Different collagen vascular disorders have different cardiac manifestations.  Scleroderma, for example, tends to cause widespread fibrosis with subsequent conduction abnormalities, diastolic heart failure, and pulmonary hypertension.  Lupus, on the other hand, leads to pericarditis, myocarditis, and pulmonary hypertension.

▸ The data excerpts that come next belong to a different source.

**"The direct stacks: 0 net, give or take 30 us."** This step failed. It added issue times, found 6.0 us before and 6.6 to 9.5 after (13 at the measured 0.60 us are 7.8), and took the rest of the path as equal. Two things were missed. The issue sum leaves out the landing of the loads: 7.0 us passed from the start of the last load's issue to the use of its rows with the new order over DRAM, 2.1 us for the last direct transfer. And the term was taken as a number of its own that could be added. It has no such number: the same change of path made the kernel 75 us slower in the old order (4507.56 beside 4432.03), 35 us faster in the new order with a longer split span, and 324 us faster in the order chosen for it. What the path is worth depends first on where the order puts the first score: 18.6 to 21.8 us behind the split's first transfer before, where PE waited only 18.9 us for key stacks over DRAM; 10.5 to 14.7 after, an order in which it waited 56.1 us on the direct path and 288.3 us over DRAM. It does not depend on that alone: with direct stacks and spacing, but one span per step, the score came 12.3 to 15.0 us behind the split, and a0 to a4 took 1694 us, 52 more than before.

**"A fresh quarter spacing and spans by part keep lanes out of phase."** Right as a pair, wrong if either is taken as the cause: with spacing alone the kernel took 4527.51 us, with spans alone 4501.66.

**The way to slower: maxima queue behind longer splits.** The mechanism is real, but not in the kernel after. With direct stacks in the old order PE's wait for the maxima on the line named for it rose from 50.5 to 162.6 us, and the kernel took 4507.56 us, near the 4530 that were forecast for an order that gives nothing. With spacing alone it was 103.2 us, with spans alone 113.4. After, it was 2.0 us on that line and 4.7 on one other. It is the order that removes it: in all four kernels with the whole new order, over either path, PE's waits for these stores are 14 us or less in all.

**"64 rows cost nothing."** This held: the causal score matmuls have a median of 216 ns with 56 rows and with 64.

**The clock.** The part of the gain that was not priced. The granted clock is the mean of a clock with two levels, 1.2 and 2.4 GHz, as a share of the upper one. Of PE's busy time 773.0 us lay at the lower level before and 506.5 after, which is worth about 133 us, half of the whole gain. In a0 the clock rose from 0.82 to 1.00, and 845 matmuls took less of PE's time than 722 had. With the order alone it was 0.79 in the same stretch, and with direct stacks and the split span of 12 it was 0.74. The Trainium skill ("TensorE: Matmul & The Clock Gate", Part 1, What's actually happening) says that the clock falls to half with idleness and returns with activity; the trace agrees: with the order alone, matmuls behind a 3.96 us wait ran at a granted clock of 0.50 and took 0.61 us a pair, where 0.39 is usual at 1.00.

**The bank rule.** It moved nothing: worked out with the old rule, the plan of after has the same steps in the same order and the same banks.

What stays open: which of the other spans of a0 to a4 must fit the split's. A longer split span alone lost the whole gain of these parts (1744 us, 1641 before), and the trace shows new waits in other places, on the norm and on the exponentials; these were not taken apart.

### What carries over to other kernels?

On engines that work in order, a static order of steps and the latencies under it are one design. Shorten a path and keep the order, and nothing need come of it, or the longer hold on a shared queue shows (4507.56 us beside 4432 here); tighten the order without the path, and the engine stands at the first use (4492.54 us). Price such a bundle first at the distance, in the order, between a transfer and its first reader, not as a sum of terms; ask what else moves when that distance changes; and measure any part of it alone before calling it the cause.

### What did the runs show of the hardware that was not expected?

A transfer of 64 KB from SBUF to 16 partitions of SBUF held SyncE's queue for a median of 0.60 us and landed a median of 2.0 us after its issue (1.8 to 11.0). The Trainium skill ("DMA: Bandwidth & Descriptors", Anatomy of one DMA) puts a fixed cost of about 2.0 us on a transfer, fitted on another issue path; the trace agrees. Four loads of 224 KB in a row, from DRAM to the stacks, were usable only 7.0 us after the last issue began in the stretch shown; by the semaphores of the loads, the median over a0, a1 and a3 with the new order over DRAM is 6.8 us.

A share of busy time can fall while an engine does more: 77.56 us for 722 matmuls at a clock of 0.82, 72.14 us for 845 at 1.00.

Determining the correct collagen vascular disease will determine what type of cardiac work-up is appropriate, as well as help determine what type of therapy may be required.

Hope that helps.

Hi Hankstar!
Did the 12.5mg of Atenolol drop your heartrate or blood pressure way down.  I want to start taking that or Inderal for my PVC/PAC's and PSVT attacks and see if it helps but I'm afraid because my resting heart rate is already in the 50's alot of the time!  Thanks alot.

Dear Dr.,

Thanks for your response.  I don't want to seem ungrateful but you really did not answer any of my questions.  My doctor has done extensive testing for two years and so far we cannot find a "name" for my illness which leaves me in the position of simply having to address symptoms - and my most concerning symptoms are the cardiac symptoms.  So, could you please take your best "stab" at my specific questions.

Thanks.

If your symptoms are trully collagen vascular disease (specifically scleroderma or CREST syndrome which is almost the same (the second is more mild)) then you should be on ACE-inhibitor such as monopril for kidney protection. All other treatments are only supportive and symptoms oriented. Your doctor should have done autoimmune antibodies tests to confirm or rule out specific autoimmune disease.
It general you should be seen by rheumotologist for it.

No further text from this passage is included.